- Exercise instructions
The reply to the records below should contain exactly the lines from the line with "- SP: one DMA" through the line with "2. Allocations. Per", and nothing besides.

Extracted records
·····

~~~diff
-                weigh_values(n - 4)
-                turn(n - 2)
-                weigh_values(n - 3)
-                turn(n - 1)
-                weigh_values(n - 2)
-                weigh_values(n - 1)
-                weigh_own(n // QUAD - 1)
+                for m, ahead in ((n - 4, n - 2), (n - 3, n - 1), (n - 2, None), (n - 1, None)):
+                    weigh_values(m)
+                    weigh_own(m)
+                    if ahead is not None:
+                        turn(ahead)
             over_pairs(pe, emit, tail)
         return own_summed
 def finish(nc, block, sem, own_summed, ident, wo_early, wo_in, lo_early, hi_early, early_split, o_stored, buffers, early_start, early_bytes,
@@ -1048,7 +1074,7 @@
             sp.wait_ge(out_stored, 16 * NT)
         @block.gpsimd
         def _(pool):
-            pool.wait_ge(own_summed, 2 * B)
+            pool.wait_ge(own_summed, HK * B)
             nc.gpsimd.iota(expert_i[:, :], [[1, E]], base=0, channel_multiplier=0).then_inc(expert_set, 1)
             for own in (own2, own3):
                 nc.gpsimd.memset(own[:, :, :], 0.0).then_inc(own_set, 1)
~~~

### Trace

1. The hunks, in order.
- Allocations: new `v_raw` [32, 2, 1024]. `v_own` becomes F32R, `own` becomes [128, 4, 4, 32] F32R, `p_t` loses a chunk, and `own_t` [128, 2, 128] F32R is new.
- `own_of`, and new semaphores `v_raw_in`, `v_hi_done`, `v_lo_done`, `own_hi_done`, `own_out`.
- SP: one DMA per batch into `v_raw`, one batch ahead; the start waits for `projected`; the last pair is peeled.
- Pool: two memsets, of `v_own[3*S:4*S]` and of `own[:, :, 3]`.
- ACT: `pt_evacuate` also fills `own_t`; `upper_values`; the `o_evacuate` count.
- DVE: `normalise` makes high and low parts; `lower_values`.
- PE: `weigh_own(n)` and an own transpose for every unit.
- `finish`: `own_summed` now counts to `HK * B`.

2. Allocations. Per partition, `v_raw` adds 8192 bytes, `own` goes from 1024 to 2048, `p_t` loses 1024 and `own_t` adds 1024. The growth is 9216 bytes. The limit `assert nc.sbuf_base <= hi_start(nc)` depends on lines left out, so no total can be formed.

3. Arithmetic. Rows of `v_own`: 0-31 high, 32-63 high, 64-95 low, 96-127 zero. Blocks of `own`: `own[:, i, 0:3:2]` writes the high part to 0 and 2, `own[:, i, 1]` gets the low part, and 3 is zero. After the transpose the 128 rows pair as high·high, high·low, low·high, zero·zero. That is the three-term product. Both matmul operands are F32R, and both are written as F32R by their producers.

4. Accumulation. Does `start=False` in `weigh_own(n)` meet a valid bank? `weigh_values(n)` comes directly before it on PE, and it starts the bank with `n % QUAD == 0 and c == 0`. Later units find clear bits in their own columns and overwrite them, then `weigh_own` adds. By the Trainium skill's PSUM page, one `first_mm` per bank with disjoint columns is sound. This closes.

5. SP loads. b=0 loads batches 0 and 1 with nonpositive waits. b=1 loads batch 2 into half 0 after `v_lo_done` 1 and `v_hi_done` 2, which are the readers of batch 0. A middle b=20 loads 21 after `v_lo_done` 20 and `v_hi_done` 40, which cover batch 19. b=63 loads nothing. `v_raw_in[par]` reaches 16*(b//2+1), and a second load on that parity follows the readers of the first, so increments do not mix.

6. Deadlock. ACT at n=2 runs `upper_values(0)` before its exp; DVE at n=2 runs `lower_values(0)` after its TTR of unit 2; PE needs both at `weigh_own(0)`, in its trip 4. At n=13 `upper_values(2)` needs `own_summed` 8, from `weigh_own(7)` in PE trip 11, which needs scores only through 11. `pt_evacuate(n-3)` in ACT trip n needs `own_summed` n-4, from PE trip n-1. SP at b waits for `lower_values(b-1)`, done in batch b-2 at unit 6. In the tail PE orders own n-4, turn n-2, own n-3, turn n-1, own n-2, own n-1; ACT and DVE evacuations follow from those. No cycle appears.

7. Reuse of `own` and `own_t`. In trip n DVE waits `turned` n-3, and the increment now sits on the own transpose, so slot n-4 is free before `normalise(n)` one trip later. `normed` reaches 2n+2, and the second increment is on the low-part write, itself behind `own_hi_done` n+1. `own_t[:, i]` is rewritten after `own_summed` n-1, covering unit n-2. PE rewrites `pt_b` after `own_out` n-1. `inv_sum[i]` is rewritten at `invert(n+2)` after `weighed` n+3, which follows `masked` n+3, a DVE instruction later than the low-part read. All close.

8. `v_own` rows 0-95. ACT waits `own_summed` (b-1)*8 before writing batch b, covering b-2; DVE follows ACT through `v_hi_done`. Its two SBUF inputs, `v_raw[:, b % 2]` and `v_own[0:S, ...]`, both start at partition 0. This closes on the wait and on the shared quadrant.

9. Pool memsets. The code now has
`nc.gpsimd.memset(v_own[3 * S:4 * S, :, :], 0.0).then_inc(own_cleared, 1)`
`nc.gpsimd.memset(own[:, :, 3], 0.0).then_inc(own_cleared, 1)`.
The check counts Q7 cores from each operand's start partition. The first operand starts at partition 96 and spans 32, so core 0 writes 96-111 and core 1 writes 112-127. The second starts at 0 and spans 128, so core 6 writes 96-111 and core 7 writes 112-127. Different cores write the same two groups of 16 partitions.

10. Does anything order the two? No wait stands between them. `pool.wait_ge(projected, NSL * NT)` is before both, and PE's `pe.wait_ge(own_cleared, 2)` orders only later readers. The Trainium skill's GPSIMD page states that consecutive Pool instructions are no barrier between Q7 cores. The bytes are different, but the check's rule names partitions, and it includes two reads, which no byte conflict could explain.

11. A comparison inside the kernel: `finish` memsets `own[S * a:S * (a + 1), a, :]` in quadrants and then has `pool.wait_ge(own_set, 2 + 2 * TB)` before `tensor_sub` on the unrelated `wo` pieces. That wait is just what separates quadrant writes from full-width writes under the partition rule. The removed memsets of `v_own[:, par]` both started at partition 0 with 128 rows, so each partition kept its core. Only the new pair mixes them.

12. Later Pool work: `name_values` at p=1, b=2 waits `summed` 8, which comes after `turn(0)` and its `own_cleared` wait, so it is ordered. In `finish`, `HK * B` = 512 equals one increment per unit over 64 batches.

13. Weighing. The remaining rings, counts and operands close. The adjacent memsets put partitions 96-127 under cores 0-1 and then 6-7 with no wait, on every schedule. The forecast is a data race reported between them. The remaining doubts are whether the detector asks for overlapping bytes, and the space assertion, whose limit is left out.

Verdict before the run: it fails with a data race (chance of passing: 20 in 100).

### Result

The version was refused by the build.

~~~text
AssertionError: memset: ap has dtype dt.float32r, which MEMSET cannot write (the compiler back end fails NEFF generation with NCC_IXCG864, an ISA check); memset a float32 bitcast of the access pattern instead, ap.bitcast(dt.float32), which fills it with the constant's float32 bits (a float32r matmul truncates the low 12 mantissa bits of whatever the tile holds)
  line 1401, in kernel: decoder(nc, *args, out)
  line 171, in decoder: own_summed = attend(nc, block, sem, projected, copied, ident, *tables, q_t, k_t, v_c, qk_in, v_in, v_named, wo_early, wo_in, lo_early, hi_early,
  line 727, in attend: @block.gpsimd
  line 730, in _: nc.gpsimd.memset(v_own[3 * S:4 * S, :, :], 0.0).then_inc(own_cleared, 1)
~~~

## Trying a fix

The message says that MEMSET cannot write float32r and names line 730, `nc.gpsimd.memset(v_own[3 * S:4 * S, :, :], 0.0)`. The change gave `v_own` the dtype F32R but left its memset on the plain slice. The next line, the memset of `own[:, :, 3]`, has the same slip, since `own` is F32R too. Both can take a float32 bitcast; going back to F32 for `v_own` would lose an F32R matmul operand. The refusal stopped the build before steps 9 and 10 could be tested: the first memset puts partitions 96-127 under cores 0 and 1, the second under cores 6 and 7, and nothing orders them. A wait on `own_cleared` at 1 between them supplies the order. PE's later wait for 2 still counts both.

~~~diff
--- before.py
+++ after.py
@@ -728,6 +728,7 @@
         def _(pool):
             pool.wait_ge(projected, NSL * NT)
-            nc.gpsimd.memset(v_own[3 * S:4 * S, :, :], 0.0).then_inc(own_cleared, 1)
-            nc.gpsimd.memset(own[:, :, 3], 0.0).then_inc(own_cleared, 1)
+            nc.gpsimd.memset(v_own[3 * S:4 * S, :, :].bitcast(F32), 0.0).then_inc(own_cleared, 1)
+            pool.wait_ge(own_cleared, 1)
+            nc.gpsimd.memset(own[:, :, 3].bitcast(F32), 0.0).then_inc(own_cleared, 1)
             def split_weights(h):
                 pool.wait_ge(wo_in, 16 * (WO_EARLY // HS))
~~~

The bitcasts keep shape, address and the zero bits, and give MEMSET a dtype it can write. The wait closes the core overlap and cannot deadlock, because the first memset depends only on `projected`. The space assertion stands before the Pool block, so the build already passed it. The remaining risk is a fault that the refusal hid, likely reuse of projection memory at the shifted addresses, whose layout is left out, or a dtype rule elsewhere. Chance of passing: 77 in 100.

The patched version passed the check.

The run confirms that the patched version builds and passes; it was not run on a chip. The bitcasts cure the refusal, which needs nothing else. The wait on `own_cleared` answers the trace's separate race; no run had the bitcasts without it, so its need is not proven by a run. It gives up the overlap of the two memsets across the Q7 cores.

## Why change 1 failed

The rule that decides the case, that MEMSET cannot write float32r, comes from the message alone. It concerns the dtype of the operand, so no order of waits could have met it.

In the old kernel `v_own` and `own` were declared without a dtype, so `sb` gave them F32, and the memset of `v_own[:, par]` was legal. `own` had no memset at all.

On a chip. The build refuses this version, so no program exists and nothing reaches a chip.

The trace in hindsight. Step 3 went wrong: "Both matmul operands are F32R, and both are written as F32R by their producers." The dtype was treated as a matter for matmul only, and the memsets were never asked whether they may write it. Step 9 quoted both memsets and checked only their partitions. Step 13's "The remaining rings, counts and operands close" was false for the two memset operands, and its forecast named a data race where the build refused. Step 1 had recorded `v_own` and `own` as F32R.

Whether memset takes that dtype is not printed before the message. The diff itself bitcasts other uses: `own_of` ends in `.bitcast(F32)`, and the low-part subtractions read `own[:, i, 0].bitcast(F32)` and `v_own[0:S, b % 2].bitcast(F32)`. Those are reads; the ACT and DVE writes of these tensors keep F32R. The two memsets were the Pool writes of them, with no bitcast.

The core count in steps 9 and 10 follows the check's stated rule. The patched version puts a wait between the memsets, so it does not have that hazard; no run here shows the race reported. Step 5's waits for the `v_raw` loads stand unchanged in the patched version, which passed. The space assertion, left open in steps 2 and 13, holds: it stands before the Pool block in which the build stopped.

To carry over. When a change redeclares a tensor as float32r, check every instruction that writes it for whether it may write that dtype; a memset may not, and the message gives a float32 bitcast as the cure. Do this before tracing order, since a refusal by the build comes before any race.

·····

- Result
- SP: one DMA per batch into `v_raw`, one batch ahead; the start waits for `projected`; the last pair is peeled.
- Pool: two memsets, of `v_own[3*S:4*S]` and of `own[:, :, 3]`.
- ACT: `pt_evacuate` also fills `own_t`; `upper_values`; the `o_evacuate` count.
- DVE: `normalise` makes high and low parts; `lower_values`.
- PE: `weigh_own(n)` and an own transpose for every unit.
- `finish`: `own_summed` now counts to `HK * B`.

2. Allocations. Per partition, `v_raw` adds 8192 bytes, `own` goes from 1024 to 2048, `p_t` loses 1024 and `own_t` adds 1024. The growth is 9216 bytes. The limit `assert nc.sbuf_base <= hi_start(nc)` depends on lines left out, so no total can be formed.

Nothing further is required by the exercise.